The value of nonresidential construction starts in January soared 25% from January 2012, Reed Construction Data reported on February 22, based on data it compiled. Nonresidential building starts increased 20%, as industrial (manufacturing) starts more than tripled; institutional starts climbed 27%; and commercial building starts inched up 0.5%. Heavy engineering starts jumped 38%.

Banks “throughout the country are showing a greater appetite for real-estate risk,” the Wall Street Journal reported on Wednesday. Commercial real-estate loans on banks’ books grew by about $14 billion to $1.51 trillion during the fourth quarter, according to data released by the Federal Deposit Insurance Corp. on Tuesday. That is the largest increase in years. ‘There’s been improvement over the last couple years, but really, it’s just within the last quarter that the overall sector has been turning,’ said Matthew Anderson, managing director at loan research service Trepp LLC.”

"Housing for college students…is attracting some of the biggest names in real-estate development,” the Journal reported on Wednesday. In February, Lennar Corp. “broke ground on its first off-campus apartment community near the University of Texas at Austin. Toll Brothers Inc….plans to build upscale student housing…totaling about 3,000 beds. [Brandywine Realty Trust] recently teamed up with Campus Crest Communities Inc. to build a 33-story tower in Philadelphia that will serve students from several schools. [The] companies are ramping up construction at time when college-student enrollment has slipped…But the companies maintain that over the long term, enrollment will continue to rise, especially at large state schools where much of the construction is taking place. [Most] colleges and universities don’t have enough beds to go around. American colleges are short a total of between 1.5 million and 2.15 million beds, according to research from consultant Michael Gallis & Associates. Moreover, many colleges and universities lack the funds to upgrade current dormitories or build new ones and are relying on the private sector to fill the gap.”
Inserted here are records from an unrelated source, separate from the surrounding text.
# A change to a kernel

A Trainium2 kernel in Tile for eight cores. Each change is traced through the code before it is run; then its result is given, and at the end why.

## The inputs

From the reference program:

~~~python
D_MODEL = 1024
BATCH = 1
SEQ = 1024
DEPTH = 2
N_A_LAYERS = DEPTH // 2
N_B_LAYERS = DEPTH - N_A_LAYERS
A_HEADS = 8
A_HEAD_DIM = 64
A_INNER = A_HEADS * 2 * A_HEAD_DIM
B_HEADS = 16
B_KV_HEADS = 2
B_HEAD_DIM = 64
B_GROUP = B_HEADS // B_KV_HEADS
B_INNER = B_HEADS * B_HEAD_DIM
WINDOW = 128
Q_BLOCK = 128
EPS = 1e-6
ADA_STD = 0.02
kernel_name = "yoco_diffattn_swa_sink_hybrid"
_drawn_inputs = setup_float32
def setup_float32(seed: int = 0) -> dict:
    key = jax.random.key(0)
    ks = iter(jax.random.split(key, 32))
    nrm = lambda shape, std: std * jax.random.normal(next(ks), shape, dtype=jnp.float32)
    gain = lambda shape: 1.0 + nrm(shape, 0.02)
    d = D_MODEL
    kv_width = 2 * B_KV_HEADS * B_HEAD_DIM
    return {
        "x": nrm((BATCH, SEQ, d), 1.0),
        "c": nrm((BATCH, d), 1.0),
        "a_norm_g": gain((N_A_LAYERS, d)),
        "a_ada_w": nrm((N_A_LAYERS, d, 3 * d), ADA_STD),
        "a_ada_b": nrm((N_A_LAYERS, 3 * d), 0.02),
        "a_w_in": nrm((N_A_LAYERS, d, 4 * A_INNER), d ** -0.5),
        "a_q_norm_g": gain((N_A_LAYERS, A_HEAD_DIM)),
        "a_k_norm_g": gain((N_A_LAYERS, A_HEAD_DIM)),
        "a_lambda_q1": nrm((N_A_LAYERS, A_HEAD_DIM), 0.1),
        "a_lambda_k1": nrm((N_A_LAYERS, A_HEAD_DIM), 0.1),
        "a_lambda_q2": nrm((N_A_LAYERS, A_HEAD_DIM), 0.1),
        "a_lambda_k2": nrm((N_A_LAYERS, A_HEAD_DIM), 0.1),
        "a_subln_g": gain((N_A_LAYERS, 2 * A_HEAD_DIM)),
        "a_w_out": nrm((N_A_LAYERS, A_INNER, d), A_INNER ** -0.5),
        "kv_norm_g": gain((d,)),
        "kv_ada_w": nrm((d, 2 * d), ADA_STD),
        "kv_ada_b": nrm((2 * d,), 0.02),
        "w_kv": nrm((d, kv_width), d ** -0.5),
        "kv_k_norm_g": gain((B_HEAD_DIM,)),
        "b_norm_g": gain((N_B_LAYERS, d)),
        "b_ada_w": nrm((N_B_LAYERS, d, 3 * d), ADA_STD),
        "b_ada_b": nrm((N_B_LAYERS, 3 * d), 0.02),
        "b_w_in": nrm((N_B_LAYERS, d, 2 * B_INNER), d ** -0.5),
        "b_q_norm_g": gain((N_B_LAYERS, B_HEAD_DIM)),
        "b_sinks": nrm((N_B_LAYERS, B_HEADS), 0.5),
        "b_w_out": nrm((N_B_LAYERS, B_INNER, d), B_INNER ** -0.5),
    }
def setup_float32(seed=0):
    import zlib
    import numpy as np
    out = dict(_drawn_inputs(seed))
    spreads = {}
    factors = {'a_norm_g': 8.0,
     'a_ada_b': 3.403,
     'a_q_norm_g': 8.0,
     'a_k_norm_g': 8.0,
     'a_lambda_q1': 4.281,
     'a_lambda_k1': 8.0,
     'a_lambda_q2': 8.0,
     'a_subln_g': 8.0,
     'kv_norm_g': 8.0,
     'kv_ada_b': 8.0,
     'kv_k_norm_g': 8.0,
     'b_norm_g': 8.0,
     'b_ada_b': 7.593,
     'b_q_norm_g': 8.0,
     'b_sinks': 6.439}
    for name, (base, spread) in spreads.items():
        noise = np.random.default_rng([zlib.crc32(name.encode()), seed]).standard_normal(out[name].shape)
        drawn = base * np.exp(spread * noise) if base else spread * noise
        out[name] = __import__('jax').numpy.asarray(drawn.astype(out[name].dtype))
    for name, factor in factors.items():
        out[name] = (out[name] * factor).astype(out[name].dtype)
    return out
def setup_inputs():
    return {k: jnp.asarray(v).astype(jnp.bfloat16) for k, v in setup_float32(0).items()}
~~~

More broadly, however, “The outlook for higher education [is] negative,” Jason Lane, director of education studies at the Rockefeller Institute of Government, wrote in February. “At least that is according to a new report from Moody’s suggesting that all higher education institutions, including the market-leading elites, are going to be facing significant fiscal pressures in the coming decade. [A recent report produced by the Western Interstate Commission for Higher Education,] Knocking at the College Door, indicates that the number of high school graduates will decline in the coming two decades, particularly in the Northeast, and many colleges and universities are going to struggle to maintain their share of high-school graduates. The data suggest that the number of high-school graduates peaked nationally in the 2010-2011 academic year with about 3.4 million graduates. The number is then predicted to decline until 2013-2014, before stabilizing between 3.2 and 3.3 million until 2020-2021. At that point the number of graduates is anticipated to increase, but not returning to the peak experienced two years ago. The national picture described above is not great, but it masks important regional trends. In the South, the most populous region in the country, the number of high school graduates in 2027-2028 is projected to be 8% larger than it was in 2008-2009. This situation is much more dire for the Northeast, [where] the number of high-school graduates is expected to decline by 10% between 2009 and 2028….Moreover, investment by state government in higher education is shifting. The annual Grapevine report by Illinois State University and the State Higher Education Executive Officers shows that state support for higher education declined 10.8% between FY 2008 and FY 2013 (with decline happening each year).” However, governors in New York and Massachusetts have called for more spending on state university infrastructure, and “In Connecticut, Governor Dan Malloy has proposed that the state would issue $1.5 billion in bonds to invest in the Science, Technology, Engineering and Mathematics infrastructure at the University of Connecticut’s three campuses.”